It’s not too late to join our 2016 Public Health Webinar Series …

StoryCenter’s six-part Public Health Webinar Series for this year began in April and continues in mid-June. Learn about how our workshop-based production methods enable participants to share compelling first-person narratives as short videos, and gain insight into the many applications of digital storytelling, for public health. Sign up now for the series (you’ll get a link to the recording of the April session), to receive a discount off the individual webinar price!



Young South African Women Share Powerful Stories From Their Own Lives

Grassroot Soccer is an adolescent health organization that leverages the power of soccer to educate, inspire, and mobilize youth to overcome their greatest health challenges, live healthier, more productive lives, and be agents for change in their communities. We’re proud to share these beautiful stories from our recent work with Grassroot Soccer South Africa. Last month, our Silence Speaks initiative partnered with Grassroot Soccer in Cape Town, to lead a five-day storytelling and participatory media workshop with an amazing group of female mentors who use the power of soccer to teach sexual and reproductive health and rights awareness to adolescent girls. The project was framed as a small-scale study of the value of participatory media, for building a sense of agency and leadership among mentors. The workshop began at Grassroot Soccer’s facility in Khayelitsha and was completed at the U.S. State Department sponsored “American Corner” of the Cape Town Public Library. The young women’s stories, which touch on overcoming gender-bias in sport, surviving gender-based violence, and the resilience it takes to thrive in spite of deeply entrenched structural obstacles to staying healthy, completing an education, and finding viable employment, will be shared at local screenings and conferences in the coming months – including the upcoming International AIDS Conference 2016.



Digital Storytelling as a Health Intervention for Somali and Latino Adults With Type II Diabetes

While Type II Diabetes is higher among immigrants and refugees in the United States than in the general population, many immigrants and refugees are less likely to receive the healthcare information that they need, about the disease. As part of a larger participatory research project, we partnered with the Mayo Clinic, in conjunction with the Rochester Healthy Community Partnership(RHCP), on a digital storytelling project to explore how culturally appropriate, personal stories about healthcare management and challenges can be effective as an intervention to promote health literacy and health behavior change among Latino and Somali immigrants. For more information, read a case study about the project or see article: Njeru et al. “Stories for Change: Development of a Diabetes Digital Storytelling Intervention for Refugees and Immigrants to Minnesota Using Qualitative Methods.” BioMed Central Public Health (2015).

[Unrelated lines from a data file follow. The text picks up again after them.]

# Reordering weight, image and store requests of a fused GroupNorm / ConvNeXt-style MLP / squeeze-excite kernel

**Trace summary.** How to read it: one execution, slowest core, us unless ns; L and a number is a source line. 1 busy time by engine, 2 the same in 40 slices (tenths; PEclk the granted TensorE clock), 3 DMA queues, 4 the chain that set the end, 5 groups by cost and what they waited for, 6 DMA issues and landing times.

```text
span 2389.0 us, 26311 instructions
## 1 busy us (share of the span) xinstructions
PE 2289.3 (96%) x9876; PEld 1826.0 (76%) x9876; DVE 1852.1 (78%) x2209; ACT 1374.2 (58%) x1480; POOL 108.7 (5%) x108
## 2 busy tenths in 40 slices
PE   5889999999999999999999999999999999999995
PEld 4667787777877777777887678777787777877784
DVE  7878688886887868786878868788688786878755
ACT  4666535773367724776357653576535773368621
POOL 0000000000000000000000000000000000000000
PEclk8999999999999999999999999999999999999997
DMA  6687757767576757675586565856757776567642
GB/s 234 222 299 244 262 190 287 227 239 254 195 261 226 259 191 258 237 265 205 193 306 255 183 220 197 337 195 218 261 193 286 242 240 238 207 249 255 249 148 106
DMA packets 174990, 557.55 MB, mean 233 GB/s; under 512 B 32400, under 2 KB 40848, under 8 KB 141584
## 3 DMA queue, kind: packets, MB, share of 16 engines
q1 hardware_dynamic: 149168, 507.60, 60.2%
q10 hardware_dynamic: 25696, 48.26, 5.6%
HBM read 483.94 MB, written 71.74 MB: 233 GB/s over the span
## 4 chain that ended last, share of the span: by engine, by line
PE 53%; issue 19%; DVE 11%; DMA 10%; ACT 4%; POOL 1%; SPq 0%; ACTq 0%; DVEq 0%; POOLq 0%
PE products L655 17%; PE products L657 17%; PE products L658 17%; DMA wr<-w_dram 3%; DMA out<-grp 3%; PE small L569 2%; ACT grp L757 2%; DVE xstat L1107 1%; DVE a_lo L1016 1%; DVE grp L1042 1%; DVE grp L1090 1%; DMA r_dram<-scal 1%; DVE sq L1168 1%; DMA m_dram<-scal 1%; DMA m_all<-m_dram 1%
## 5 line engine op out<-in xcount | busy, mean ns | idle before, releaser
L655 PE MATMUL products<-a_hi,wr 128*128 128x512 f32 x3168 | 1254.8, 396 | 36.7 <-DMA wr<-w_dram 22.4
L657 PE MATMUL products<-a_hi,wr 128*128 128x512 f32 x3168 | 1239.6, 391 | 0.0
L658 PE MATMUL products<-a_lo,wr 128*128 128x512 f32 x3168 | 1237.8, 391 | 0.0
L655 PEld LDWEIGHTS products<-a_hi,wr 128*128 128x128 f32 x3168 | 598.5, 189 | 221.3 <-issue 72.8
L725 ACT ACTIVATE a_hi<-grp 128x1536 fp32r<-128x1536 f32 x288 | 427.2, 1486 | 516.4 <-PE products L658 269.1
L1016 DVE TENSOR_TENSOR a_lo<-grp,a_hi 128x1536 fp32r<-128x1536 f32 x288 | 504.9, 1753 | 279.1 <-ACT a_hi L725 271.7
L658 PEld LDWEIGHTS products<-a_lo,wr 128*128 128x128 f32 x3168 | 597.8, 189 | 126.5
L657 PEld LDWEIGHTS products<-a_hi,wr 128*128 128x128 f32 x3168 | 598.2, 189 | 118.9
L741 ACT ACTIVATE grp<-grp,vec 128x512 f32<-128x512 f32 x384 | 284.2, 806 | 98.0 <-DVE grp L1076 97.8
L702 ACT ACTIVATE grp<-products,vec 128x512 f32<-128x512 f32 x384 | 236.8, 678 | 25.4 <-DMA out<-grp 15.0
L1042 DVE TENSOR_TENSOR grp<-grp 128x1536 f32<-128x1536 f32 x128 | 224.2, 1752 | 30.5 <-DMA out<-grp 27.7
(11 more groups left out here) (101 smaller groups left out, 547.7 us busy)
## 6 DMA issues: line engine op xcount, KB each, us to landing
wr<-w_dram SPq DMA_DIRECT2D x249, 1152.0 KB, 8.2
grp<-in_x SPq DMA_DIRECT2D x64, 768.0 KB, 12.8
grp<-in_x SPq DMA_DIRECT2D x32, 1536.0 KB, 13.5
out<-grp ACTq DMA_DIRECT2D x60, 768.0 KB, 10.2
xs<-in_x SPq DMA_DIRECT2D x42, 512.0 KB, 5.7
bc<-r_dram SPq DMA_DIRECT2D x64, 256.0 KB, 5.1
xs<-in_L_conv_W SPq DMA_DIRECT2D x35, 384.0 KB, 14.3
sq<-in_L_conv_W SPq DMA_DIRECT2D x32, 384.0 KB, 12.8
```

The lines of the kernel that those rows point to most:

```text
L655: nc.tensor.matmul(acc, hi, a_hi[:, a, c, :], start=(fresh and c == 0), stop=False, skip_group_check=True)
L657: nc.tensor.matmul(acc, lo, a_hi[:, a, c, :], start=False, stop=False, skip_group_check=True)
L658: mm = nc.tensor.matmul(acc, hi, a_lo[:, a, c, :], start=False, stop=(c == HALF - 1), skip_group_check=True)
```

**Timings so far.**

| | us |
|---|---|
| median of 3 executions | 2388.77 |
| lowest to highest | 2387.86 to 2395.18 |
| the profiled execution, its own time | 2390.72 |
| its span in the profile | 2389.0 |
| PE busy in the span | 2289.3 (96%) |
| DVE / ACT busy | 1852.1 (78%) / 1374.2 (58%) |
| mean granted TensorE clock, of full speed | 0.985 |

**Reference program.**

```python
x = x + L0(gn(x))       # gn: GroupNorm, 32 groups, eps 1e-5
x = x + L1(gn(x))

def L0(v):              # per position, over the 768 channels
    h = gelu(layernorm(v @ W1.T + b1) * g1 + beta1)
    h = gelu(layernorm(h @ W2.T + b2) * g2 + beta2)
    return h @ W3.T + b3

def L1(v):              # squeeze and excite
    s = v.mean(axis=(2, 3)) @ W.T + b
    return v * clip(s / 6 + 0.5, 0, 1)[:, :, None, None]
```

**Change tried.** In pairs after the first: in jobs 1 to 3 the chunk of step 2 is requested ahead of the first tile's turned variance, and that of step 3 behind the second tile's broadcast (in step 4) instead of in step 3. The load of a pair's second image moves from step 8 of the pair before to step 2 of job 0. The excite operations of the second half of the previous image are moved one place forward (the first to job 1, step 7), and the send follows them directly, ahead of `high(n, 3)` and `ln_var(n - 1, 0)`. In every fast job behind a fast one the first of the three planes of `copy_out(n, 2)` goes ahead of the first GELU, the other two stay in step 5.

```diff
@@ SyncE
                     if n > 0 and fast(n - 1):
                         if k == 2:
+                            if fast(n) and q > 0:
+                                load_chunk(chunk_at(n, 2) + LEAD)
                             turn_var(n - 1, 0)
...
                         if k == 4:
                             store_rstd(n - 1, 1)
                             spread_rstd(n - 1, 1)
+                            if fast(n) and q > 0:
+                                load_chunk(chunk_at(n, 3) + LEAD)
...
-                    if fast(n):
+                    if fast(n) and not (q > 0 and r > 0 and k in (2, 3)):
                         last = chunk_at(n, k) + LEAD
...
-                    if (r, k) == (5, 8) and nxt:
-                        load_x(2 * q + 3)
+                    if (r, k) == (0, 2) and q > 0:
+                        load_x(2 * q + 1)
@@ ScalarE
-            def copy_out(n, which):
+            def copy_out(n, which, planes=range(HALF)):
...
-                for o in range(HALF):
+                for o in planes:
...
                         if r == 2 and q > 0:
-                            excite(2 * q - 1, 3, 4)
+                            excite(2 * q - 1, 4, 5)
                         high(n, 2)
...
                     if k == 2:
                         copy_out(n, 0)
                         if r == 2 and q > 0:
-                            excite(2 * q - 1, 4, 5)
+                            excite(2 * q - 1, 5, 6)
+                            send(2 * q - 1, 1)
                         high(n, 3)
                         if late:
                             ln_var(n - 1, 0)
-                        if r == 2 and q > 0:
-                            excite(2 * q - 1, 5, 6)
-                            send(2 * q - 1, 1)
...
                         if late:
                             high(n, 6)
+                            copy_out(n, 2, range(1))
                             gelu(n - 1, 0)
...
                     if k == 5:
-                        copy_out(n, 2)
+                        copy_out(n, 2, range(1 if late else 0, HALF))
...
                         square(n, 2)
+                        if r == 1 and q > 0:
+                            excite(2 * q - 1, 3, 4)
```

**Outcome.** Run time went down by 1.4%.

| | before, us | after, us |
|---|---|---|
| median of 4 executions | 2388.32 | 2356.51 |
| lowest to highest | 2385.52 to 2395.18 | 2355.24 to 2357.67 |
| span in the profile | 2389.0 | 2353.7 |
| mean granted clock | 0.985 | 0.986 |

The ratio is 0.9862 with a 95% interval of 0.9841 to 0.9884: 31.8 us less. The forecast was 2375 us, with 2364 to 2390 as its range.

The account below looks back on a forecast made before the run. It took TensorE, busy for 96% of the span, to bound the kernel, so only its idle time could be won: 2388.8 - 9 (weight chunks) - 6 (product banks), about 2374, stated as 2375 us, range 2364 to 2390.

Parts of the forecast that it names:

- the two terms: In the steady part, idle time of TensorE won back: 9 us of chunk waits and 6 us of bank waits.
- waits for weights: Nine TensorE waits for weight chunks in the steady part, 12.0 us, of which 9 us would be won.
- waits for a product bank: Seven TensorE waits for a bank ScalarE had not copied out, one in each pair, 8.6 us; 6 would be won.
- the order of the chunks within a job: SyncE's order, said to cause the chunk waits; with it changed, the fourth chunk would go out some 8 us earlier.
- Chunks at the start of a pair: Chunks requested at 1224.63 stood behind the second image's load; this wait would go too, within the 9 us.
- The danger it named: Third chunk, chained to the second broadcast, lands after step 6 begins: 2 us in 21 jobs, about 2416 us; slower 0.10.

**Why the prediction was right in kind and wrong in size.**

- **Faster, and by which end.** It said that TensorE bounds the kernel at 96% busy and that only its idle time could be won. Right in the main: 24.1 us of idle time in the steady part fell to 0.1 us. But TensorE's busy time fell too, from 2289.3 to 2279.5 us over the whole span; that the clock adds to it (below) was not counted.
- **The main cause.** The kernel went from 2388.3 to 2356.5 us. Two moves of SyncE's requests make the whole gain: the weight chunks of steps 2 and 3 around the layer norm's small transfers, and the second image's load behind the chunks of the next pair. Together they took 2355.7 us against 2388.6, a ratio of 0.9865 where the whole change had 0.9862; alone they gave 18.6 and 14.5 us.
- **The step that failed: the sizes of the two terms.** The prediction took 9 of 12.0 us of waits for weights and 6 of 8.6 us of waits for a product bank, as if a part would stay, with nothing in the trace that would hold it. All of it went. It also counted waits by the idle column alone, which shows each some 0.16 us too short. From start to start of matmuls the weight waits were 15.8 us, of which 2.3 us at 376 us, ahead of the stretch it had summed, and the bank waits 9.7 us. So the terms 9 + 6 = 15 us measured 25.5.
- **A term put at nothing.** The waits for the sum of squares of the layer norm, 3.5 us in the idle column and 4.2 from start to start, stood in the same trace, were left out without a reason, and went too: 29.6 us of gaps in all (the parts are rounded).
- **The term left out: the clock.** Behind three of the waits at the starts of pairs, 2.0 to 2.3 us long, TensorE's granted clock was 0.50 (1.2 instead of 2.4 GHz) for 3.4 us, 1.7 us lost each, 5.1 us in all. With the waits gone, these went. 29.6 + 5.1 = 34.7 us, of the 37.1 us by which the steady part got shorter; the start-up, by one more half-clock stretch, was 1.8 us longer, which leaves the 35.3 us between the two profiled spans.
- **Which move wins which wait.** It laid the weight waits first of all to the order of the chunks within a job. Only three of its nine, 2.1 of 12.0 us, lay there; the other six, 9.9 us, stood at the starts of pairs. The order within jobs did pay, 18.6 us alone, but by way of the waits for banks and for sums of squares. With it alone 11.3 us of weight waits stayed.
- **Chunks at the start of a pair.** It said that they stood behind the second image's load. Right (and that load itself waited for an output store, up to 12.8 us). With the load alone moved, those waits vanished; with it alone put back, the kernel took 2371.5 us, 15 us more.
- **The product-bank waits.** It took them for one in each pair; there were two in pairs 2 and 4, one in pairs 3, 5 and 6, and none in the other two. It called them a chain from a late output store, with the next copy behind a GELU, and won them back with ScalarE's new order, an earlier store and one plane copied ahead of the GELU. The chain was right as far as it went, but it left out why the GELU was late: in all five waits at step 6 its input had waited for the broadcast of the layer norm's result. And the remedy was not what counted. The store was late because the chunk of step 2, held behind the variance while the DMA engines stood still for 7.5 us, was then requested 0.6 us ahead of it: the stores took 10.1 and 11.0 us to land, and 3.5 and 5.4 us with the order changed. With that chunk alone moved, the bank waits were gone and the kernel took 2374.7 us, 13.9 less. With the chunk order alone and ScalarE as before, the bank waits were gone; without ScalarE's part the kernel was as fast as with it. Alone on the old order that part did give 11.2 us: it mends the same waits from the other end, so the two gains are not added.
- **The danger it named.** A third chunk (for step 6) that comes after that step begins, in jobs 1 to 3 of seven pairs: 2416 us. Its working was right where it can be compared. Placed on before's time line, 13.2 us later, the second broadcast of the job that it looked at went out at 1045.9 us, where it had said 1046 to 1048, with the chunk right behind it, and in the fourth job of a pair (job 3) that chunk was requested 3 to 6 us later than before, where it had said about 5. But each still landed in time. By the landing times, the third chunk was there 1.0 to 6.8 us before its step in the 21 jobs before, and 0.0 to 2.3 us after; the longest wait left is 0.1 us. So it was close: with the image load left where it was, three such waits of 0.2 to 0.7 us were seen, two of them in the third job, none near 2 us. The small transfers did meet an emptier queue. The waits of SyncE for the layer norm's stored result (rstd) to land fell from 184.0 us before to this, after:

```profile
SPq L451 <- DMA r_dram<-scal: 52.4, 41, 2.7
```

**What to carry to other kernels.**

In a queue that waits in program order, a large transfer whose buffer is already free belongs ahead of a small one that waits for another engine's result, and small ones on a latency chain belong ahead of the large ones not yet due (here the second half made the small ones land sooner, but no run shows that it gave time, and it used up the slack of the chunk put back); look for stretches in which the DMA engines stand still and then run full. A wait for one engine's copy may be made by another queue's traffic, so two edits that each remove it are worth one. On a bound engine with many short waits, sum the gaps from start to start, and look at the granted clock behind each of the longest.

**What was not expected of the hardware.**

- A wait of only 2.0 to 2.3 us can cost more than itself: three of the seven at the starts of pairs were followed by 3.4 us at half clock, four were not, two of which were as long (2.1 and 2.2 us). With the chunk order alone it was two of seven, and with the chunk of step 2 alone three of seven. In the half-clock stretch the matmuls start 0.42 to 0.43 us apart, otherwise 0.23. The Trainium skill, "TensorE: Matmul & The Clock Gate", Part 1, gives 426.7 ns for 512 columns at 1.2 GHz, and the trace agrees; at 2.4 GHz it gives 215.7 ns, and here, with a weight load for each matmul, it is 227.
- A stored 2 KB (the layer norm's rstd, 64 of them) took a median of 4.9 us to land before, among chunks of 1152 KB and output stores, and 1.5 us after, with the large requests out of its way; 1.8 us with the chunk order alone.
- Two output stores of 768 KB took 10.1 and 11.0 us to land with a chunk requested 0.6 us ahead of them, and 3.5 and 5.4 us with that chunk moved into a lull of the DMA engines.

Evaluating Digital Storytelling as a Process for Narrative Health Promotion

We’re happy to announce that a new article based on our collaborative, National Institutes of Health-funded work with the University of Massachusetts School of Public Health is now out! Together with a team of researchers led by our long-time colleague Aline Gubrium, we led a series of digital storytelling workshops with young Puerto Rican Latinas, to explore the effects of participating in the process on their self-esteem, social support, empowerment, and sexual attitudes and behaviors. The authors write, “Reflecting on the digital storytelling process, storytellers spoke of peeling back layers of untruths that they had previously felt compelled to tell to protect themselves and their families from the judgment of others within and outside their community.” The article supports “the need to develop mixed-methods, culturally relevant, and sensitive evaluation tools that prioritize process effects as they inform intervention and public health promotion.” For more information, see article: Gubrium et al. “Measuring Down: Evaluating Digital Storytelling as a Process for Narrative Health Promotion.” Qualitative Health Research (2016).

Partner with us on a Public Health Project ...

Interested in learning more about how narrative methods and participatory media can support your research and practice in public health? Find out how our collaborative project development process works, and contact us for more information. 

Sending all the best,
StoryCenter Public Health Team
May 2016

Copyright © 2016 StoryCenter, All rights reserved.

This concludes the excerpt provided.